= Charles Stine =

American chemist (1882–1954)

Charles Milton Altland Stine (18 October 1882 – 28 May 1954) was a chemist and a vice-president of DuPont who created the laboratory from which nylon and other significant inventions were made. He was also a devout Christian who authored a book about religion and science.

Stine was born in Norwich, Connecticut to Lutheran clergyman Milton Henry Stine and his wife Mary Jane Altland. He received his BS and MS degrees from Gettysburg college and then received a Ph.D. from Johns Hopkins University in 1907, Stine began work in DuPont's research laboratories on a project to make explosives safer to handle. With C.C. Ahlum, he used sodium sulfite as a purifying agent to crystallize trinitrotoluol (TNT). After studying the leakage of liquid components from dynamite, Stine was able to develop a more stable version of the explosive for use in mining. He developed improved methods for manufacture of ammonium nitrate, extraction of tetryl from dimethylaniline, picric acid from chlorobenzene, and for chlorinating benzene. During the 1920s, synthetic resins were developed in his laboratories, and improved processes were found for manufacturing nitric acid and sulfuric acid.

After becoming director of DuPont's Chemicals Department in 1924, Dr. Stine was able to hire Dr. Wallace Carothers away from teaching at Harvard University. Stine lobbied DuPont management for a budget exclusively devoted to speculative research. In 1930, he succeeded in obtaining a $300,000 annual allocation, and focused with Carothers on colloid chemistry and the development of polymers. Outcomes of the long range research included a synthetic, chloroprene rubber, but the most notable invention came in 1938 with the invention of nylon.

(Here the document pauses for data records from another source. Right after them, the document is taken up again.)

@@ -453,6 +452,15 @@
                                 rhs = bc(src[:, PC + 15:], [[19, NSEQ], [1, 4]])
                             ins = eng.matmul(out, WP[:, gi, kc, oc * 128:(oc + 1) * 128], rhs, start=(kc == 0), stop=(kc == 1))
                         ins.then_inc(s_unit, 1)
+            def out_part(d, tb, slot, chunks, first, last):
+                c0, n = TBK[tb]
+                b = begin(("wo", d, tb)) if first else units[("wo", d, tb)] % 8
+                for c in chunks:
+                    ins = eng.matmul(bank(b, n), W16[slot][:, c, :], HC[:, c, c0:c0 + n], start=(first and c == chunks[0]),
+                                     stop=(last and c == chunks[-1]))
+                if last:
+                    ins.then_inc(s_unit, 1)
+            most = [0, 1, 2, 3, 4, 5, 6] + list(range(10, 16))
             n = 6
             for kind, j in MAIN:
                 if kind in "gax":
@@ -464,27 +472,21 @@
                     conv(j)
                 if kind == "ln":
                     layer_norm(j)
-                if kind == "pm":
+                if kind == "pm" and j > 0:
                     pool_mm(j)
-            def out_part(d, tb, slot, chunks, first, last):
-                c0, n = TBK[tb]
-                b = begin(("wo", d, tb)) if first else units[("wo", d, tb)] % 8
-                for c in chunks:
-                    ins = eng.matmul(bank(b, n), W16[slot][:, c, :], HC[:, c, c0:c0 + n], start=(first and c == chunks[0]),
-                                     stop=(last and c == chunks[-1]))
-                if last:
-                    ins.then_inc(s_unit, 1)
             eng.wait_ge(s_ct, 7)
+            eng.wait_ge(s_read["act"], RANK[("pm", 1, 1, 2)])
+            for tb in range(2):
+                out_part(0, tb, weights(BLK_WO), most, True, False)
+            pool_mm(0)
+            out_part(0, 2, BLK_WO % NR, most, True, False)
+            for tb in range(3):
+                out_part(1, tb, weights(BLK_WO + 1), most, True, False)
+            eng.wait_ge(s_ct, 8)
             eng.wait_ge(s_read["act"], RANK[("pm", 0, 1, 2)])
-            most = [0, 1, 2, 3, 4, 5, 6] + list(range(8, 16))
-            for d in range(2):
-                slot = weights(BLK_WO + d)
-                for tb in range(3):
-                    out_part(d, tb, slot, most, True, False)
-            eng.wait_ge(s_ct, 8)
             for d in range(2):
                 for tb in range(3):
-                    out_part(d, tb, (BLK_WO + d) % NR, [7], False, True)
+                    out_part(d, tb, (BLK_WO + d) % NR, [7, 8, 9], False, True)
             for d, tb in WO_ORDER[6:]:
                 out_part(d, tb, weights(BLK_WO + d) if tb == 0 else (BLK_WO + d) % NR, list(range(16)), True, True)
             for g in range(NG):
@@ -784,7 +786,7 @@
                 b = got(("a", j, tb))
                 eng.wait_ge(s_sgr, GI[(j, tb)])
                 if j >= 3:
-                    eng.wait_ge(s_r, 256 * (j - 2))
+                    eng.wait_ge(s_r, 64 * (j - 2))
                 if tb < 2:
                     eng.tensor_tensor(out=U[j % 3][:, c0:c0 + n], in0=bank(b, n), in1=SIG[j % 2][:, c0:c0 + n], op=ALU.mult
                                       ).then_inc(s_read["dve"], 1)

In 1942 when General Leslie Groves first proposed that du Pont take over plutonium production for the Manhattan Project both Vice President Willis Harrington and chemist Dr Stine protested that the company had no experience or knowledge of physics and that they were incompetent to render any opinion except that the entire project seemed beyond human capability. But du Pont went on to construct and operate the Hanford site.

Among his awards were the Perkin Medal in 1940 and the Lavoisier Medal for Technical Achievement in 1997.

The Charles M.A. Stine Award of the AIChE is awarded annually by their Materials Engineering and Sciences Division. DuPont's Stine Laboratory in Newark, Delaware, is named in his honor.

The son of a minister, Stine also wrote a book about his faith and his work as a scientist, entitled A Chemist and His Bible, published in 1943. Stine died in 1954 at Wilmington, Delaware, aged 72.